Publié: 07/10/2024 21:00

Auteur: betosafadoquerendo

Catégorie: Infidélité/Cocu

Je m'appelle Isadora, mais tout le monde m'appelle Isa. J'ai 42 ans et je suis mariée depuis 19 ans à Fabio, qui a 44 ans. Nous avons deux filles adultes. J'ai toujours été extrêmement chaude, et mon mari n'a jamais eu un très grand appétit sexuel, mais c'est un gars sensationnel, attentionné et un grand père. Quand j'étais célibataire, j'ai beaucoup bouilli, j'ai apprécié beaucoup d'aventures sexuelles. Après avoir rencontré Fabio, j'ai toujours été 100% fidèle à lui, même si je ne me sentais pas complètement satisfaite, nous avons eu des relations sexuelles parfois, et il a généralement fait le travail, innové, mais très bien.
Le problème a commencé quand, il y a environ un an, mon mari a commencé à se branler, sa bite ne s'est pas érigée pour rien, c'est comme s'il avait perdu le petit désir qu'il avait. Ça m'a frustré. J'ai essayé de me satisfaire en frappant du sirop, mais ce n'était pas la même chose, j'avais toujours besoin d'une vraie bite.

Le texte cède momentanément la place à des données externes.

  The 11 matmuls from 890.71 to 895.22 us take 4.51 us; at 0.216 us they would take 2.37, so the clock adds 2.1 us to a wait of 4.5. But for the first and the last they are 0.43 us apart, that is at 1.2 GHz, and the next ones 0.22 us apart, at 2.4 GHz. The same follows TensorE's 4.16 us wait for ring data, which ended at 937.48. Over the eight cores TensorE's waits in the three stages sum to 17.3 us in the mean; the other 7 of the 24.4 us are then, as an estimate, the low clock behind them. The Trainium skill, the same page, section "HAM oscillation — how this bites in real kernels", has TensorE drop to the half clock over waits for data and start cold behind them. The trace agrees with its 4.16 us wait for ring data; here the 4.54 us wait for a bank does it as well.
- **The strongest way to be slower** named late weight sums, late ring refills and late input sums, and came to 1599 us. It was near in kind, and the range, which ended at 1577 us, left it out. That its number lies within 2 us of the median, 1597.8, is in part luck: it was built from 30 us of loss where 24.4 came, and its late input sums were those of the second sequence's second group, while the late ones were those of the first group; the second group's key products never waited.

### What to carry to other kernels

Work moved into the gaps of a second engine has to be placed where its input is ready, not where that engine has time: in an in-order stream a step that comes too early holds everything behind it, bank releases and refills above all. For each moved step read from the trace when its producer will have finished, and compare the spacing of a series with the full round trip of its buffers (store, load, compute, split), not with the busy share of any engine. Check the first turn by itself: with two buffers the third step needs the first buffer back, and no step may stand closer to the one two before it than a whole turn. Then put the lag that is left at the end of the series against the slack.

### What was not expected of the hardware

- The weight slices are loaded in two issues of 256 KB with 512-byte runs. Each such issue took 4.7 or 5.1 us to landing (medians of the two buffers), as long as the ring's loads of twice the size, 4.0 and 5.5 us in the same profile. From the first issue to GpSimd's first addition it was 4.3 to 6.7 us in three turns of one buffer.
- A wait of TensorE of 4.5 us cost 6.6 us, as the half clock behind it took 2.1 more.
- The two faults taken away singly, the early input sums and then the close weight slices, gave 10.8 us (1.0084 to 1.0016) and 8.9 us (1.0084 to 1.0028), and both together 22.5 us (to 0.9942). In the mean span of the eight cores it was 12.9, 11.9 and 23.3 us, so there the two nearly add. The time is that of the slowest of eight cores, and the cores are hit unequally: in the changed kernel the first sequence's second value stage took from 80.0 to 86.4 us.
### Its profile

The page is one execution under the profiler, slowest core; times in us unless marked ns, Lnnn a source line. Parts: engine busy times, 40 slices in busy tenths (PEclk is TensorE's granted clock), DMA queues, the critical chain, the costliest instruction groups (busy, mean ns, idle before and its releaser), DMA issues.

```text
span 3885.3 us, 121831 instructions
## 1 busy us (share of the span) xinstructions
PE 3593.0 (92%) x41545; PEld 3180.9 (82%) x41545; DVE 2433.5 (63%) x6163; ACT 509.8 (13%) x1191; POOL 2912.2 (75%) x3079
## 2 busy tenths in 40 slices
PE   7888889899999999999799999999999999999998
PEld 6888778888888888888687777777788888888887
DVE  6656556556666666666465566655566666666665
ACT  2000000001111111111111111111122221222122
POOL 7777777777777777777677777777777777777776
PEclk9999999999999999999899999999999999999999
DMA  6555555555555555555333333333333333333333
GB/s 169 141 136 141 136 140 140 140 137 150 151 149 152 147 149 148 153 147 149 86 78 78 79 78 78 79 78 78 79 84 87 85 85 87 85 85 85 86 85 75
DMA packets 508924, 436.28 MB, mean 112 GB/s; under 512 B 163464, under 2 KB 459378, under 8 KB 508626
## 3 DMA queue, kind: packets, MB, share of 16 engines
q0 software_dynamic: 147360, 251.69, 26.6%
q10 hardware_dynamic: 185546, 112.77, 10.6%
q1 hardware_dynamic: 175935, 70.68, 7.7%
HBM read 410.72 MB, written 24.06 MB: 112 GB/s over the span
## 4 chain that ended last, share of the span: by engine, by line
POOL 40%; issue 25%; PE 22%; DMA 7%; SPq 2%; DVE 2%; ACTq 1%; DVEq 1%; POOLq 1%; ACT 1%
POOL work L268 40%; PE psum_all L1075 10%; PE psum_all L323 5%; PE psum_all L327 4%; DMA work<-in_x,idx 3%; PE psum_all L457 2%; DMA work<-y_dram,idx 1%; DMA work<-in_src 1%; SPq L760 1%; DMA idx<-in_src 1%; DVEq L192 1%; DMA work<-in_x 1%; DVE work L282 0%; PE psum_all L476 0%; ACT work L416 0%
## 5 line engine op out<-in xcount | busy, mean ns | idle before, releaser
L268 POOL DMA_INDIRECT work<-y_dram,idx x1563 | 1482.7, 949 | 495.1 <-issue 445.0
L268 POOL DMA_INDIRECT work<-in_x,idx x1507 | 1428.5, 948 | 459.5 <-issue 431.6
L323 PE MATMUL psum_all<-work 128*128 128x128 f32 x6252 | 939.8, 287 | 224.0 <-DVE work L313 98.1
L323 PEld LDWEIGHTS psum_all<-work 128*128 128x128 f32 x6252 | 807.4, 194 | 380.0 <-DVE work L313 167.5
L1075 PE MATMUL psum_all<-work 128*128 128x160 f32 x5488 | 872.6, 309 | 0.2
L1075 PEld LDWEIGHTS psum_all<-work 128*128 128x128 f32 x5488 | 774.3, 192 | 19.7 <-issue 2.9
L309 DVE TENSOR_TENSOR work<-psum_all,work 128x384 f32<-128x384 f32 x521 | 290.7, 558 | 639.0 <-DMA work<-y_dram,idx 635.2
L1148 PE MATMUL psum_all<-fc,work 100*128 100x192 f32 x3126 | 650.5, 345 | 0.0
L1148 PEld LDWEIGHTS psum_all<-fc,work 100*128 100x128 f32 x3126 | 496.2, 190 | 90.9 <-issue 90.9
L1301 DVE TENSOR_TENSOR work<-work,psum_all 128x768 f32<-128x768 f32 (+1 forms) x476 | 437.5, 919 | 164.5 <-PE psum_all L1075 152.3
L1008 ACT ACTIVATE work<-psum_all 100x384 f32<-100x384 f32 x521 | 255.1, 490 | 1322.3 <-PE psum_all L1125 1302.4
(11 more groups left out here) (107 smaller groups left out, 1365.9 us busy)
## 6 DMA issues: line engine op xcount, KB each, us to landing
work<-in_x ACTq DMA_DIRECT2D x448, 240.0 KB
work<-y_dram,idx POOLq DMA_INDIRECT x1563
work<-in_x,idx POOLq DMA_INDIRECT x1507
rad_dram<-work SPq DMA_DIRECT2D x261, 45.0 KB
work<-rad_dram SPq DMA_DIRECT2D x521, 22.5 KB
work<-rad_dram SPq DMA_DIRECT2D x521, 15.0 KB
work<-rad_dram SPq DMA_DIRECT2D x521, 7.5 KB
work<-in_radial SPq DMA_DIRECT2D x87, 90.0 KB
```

J'ai essayé de faire de nouvelles choses au lit, j'ai mis des fantasmes sexuels, j'ai parlé plus de putes pour lui, j'ai même joué avec sa cousine j'ai essayé, mais rien ne s'est passé. J'ai commencé à croire que le problème était moi, qu'il n'avait plus le béguin pour moi, et dans une tentative désespérée de lui faire plaisir, j'ai suggéré une expérience avec une autre femme, comme le désir de beaucoup d'hommes, je pensais que je pourrais l'aider. Honnêtement, je l'aimerais aussi, j'ai eu des expériences lesbiennes quand j'étais célibataire et c'était merveilleux. Mais même cela n'a pas encouragé Fabio, parce qu'il était confus alors j'ai donné l'idée, en disant qu'il m'aimait et n'avait pas besoin d'une autre femme.
Je ne savais plus quoi faire, je me sentais très mal à propos de tout ça. Jusqu'à ce qu'un jour je me réveille au milieu de la nuit et Fabio n'était pas avec moi au lit. Je me suis levée tranquillement et je suis allée le chercher. Ma surprise était grande quand je l'ai trouvé au bureau, assis devant l'ordinateur, regardant du porno et frappant extrêmement fort avec sa bite.

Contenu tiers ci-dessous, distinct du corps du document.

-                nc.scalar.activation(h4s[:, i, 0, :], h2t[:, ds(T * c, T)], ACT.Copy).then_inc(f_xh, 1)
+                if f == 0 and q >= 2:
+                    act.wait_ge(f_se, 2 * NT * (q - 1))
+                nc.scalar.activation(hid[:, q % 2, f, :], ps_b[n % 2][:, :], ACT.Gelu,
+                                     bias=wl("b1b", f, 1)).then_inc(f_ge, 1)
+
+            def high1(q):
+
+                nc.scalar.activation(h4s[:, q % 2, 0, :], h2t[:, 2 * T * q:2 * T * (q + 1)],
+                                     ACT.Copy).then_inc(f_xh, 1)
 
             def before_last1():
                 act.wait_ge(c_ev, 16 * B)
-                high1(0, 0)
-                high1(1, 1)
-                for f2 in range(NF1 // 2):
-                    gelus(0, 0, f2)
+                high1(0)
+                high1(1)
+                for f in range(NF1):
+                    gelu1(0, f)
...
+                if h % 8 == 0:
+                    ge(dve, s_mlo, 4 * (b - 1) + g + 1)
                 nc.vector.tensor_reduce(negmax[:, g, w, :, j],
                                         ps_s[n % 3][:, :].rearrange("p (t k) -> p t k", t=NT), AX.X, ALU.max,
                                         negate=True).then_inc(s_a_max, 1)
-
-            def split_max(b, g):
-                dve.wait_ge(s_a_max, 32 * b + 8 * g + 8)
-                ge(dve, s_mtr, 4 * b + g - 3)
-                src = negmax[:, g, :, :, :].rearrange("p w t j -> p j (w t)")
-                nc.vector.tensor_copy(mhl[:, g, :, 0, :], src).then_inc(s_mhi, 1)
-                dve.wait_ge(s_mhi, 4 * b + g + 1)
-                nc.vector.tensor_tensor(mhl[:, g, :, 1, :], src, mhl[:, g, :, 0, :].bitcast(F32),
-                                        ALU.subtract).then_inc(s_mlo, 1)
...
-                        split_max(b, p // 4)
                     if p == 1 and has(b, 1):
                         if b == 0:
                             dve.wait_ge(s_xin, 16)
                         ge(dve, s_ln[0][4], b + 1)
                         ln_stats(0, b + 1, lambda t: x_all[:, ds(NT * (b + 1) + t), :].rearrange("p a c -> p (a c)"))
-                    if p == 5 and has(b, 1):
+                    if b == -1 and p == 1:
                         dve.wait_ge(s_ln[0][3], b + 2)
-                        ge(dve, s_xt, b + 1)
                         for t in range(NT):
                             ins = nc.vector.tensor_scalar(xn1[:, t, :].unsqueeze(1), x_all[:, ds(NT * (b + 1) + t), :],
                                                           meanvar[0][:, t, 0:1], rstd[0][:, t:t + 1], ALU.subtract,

- C'est pour ça que vous flirtez avec moi ?
- Ce n'est pas ça.
Tu es un accro aux coups de poing qui préfère regarder ces putes plutôt que de baiser ta femme.

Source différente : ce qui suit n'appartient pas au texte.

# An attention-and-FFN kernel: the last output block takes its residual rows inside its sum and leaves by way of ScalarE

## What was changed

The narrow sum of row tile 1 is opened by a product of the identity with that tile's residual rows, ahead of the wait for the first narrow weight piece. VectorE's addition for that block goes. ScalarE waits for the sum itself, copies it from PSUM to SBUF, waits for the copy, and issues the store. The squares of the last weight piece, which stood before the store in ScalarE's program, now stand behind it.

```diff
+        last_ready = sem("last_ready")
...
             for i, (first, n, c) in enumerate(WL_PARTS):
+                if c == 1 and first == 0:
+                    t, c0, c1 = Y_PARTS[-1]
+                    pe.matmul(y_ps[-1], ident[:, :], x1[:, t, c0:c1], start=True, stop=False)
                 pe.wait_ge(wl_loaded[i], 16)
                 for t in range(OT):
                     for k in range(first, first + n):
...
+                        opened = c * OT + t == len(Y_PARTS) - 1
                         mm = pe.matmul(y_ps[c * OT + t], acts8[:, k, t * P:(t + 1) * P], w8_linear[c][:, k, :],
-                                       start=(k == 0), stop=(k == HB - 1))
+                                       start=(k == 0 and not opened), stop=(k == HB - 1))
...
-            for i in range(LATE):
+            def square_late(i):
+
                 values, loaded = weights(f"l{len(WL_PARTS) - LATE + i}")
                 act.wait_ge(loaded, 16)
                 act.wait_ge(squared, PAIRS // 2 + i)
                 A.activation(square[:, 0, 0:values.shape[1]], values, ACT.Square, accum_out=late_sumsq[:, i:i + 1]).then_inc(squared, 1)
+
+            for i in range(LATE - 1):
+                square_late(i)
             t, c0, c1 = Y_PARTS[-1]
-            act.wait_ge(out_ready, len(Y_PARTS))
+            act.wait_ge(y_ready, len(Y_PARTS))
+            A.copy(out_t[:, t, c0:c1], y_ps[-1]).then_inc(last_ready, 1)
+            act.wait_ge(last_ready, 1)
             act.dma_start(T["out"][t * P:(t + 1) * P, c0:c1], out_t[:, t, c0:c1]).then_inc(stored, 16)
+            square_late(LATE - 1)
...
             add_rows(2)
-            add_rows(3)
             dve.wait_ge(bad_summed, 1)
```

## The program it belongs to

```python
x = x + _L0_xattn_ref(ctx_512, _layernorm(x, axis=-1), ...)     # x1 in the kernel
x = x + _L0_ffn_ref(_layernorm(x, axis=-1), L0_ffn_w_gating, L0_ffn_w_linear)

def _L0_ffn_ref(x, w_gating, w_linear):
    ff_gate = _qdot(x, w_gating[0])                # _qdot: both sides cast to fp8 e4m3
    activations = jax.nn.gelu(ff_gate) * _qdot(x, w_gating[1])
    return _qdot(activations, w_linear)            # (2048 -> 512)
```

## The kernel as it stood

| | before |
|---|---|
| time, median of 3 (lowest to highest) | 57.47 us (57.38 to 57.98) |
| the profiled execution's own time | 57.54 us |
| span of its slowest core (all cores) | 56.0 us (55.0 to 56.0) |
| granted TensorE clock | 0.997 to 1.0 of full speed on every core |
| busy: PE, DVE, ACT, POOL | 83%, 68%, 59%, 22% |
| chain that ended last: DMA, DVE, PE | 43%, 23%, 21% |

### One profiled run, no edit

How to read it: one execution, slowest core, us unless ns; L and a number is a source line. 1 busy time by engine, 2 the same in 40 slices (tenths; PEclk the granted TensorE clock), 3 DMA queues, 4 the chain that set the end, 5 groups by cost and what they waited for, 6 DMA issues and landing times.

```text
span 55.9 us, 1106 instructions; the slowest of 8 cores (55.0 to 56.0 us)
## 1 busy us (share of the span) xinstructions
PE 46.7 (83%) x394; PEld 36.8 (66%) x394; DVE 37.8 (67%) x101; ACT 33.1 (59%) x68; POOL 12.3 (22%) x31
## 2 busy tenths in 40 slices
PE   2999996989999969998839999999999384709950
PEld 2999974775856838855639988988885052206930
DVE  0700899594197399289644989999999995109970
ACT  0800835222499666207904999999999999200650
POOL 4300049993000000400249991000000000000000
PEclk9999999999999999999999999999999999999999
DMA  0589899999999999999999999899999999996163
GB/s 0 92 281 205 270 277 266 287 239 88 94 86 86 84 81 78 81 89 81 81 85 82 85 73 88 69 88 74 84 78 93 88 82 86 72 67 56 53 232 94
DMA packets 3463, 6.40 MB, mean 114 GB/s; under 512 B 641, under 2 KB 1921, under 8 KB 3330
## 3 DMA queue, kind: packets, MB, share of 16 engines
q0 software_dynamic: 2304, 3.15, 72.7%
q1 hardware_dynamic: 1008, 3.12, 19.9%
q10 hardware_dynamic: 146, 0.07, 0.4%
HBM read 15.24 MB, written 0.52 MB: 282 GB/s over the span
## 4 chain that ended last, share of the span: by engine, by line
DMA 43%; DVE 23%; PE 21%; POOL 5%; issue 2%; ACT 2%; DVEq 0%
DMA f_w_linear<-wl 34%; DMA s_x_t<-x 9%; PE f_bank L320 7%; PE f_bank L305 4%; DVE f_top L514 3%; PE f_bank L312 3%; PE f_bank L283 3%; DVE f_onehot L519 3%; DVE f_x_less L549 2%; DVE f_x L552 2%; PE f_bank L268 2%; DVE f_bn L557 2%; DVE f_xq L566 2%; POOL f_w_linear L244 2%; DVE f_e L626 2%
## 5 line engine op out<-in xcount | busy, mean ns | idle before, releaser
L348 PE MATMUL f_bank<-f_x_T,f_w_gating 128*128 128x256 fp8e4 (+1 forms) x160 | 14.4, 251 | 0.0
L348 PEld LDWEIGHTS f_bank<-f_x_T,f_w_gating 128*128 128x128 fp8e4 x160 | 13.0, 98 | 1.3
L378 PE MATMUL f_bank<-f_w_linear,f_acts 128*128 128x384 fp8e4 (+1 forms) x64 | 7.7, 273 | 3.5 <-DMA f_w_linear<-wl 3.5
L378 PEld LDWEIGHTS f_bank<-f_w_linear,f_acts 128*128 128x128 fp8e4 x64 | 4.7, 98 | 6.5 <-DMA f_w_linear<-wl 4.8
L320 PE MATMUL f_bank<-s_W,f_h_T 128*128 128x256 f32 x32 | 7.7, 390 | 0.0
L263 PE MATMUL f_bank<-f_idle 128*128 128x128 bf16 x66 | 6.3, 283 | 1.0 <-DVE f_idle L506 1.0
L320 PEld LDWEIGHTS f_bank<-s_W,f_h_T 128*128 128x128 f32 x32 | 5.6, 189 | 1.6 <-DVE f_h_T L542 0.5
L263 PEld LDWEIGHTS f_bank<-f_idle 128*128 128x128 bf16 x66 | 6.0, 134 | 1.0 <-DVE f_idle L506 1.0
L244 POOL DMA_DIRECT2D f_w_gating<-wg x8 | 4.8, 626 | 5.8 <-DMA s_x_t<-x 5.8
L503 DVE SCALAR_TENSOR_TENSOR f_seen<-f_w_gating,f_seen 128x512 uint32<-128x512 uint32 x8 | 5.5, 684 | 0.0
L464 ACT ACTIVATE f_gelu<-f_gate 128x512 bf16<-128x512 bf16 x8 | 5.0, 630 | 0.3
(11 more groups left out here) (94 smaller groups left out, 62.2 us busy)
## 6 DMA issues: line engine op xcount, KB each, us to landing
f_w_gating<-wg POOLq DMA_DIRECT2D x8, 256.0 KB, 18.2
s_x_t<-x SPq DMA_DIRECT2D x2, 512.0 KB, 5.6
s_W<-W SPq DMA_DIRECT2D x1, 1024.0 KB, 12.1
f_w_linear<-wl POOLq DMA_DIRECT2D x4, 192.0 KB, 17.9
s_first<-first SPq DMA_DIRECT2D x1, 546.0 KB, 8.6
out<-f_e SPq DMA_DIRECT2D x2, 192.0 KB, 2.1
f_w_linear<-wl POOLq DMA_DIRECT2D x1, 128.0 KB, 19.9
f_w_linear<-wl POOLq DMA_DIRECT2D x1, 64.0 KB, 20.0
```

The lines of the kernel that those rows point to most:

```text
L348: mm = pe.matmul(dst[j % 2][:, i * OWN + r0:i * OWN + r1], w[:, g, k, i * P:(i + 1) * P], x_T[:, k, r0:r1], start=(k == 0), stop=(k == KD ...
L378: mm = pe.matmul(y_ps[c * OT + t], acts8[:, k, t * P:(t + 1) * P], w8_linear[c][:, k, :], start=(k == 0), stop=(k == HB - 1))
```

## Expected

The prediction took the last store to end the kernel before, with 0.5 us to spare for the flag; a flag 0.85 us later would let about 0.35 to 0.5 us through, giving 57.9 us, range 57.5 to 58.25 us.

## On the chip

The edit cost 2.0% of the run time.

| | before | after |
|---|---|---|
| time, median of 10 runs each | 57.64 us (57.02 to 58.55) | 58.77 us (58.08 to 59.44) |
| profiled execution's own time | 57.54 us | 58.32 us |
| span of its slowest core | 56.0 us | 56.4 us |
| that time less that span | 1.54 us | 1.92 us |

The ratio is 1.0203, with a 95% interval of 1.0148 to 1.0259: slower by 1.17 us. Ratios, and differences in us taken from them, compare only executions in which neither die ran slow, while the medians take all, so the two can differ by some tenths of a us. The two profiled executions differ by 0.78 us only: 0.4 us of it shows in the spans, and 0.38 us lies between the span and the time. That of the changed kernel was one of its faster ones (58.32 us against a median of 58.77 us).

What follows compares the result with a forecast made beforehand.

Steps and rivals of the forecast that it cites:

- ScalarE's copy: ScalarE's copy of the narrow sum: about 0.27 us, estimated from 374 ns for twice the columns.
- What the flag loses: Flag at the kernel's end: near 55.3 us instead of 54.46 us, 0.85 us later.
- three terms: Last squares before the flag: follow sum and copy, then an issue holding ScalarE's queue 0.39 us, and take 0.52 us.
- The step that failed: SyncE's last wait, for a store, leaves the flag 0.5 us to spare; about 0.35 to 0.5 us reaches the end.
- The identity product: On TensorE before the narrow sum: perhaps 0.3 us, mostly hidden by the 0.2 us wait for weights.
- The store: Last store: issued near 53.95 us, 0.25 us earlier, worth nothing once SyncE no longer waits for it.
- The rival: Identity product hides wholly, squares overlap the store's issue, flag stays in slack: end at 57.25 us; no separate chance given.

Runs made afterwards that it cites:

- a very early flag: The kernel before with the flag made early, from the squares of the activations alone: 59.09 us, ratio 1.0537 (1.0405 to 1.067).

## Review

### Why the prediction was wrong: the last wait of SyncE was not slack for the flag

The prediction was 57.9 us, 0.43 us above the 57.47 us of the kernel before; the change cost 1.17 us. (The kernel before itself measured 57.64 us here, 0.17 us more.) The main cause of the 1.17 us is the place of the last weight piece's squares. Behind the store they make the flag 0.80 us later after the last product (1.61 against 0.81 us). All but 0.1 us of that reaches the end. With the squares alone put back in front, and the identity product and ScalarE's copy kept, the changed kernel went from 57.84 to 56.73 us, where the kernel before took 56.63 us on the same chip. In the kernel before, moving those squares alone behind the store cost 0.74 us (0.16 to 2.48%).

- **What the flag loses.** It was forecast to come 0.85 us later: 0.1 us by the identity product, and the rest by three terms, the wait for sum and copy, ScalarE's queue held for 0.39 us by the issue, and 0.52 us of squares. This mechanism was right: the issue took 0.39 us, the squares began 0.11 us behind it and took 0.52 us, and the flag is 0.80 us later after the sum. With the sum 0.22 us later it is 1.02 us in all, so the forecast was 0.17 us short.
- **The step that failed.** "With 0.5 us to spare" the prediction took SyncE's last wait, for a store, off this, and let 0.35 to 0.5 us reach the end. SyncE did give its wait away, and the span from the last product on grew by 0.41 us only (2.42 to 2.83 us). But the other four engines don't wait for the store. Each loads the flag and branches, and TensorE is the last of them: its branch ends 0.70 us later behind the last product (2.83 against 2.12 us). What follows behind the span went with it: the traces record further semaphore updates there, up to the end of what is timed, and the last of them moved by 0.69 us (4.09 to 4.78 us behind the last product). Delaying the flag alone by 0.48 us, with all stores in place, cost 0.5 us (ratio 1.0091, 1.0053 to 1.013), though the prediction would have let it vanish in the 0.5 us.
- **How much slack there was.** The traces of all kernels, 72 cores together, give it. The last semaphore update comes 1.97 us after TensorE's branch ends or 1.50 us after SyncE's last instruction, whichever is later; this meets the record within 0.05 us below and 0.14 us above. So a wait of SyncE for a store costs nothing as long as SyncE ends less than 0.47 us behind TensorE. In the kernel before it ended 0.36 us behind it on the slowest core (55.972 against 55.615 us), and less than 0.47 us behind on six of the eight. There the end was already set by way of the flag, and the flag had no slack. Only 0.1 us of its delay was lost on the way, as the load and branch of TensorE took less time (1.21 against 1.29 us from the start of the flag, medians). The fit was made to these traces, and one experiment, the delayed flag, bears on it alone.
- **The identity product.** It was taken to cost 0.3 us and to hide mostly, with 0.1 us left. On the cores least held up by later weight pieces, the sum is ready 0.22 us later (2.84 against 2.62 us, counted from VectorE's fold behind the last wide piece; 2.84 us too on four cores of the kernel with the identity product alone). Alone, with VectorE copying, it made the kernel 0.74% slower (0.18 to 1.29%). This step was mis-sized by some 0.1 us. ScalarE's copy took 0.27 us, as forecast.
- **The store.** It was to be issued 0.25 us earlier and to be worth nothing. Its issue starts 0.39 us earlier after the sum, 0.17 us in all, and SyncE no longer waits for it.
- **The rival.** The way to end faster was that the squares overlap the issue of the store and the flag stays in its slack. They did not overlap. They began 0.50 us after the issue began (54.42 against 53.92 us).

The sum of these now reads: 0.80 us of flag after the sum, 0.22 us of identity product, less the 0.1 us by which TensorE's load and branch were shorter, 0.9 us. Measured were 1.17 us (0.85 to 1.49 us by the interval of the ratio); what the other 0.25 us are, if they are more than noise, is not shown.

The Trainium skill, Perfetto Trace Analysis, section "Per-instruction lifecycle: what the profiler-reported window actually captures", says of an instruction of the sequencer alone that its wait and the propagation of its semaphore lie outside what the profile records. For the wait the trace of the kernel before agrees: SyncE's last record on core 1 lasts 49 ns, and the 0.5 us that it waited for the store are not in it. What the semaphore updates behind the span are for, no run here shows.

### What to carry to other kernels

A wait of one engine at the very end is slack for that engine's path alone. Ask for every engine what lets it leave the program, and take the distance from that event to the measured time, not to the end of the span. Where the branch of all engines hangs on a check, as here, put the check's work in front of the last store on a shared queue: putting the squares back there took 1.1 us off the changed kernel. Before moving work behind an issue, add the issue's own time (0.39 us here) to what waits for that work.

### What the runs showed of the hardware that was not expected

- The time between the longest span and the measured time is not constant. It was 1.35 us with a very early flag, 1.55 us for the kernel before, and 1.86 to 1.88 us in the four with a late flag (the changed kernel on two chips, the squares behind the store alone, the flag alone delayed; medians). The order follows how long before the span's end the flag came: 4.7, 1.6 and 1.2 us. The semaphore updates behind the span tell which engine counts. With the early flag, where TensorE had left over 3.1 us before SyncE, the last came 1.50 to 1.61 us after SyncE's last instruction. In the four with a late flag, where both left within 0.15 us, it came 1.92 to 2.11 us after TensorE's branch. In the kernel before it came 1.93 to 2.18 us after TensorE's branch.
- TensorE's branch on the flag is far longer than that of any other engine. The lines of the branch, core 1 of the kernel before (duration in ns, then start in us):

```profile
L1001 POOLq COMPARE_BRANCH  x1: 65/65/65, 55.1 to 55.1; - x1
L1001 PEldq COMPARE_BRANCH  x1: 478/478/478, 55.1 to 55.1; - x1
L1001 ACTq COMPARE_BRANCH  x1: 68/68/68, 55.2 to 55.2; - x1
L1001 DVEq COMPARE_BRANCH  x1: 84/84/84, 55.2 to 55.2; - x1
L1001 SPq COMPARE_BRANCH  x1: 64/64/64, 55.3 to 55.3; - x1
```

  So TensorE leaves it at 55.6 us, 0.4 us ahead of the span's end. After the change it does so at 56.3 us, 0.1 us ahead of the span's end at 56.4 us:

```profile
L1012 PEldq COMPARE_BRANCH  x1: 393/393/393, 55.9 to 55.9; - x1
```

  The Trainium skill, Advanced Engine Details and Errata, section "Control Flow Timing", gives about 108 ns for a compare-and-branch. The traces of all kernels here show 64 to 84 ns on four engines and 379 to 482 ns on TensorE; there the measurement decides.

Non, Isa, c'est juste que je le vois...
J'étais hors de contrôle, je risquais d'offenser mon mari, mais je n'y pensais pas à l'époque.
- Je ne suis pas un pervers, Isa.
- Et alors ?
- Je vois ces visages et je les imagine te manger. <unk> il parle avec des yeux pleins de larmes. voir cette scène m'a calmé, mais j'essayais toujours d'assimiler ce que j'avais entendu.
- Tu veux dire quoi, Fabio ?
Je suis désolée, ma chérie, mais je ne me sens pas bien.
Je l'ai traîné sur le canapé du salon, je l'ai pris dans mes bras et je lui ai dit qu'il n'était pas malade, mais que je devais comprendre ce qui se passait.
Je suis excité de penser que tu es avec d'autres personnes, et j'ai regardé des vidéos comme ça sur Internet, et maintenant je pense à ça, et j'ai l'impression que notre sexe est incomplet parce que nous n'avons pas ça, mais je sais que c'est fou, et je t'aime, et je ne devrais pas vouloir ça.
J'ai essayé de le réconforter en lui disant que c'était plus normal qu'il ne le pensait, seulement que je n'imaginais pas qu'il avait froncé les sourcils comme il allait l'aimer.
C'est bon, Fabio, tu aurais pu me le dire, on se fait toujours confiance, je peux fantasmer avec toi aussi, tu crois que ça te ferait monter la bite ?
- Bien sûr que je le ferais, mais je ne veux pas te faire de mal, je ne veux pas te faire faire quelque chose de stupide.
Ce n'est pas stupide, c'est ton fantasme, et honnêtement, ça va être un plaisir de pouvoir imaginer les autres me manger pendant qu'on baise !
- Tu es sérieuse, chérie ?
Tu ne connais pas ta femme, tu sais que j'ai toujours été un connard.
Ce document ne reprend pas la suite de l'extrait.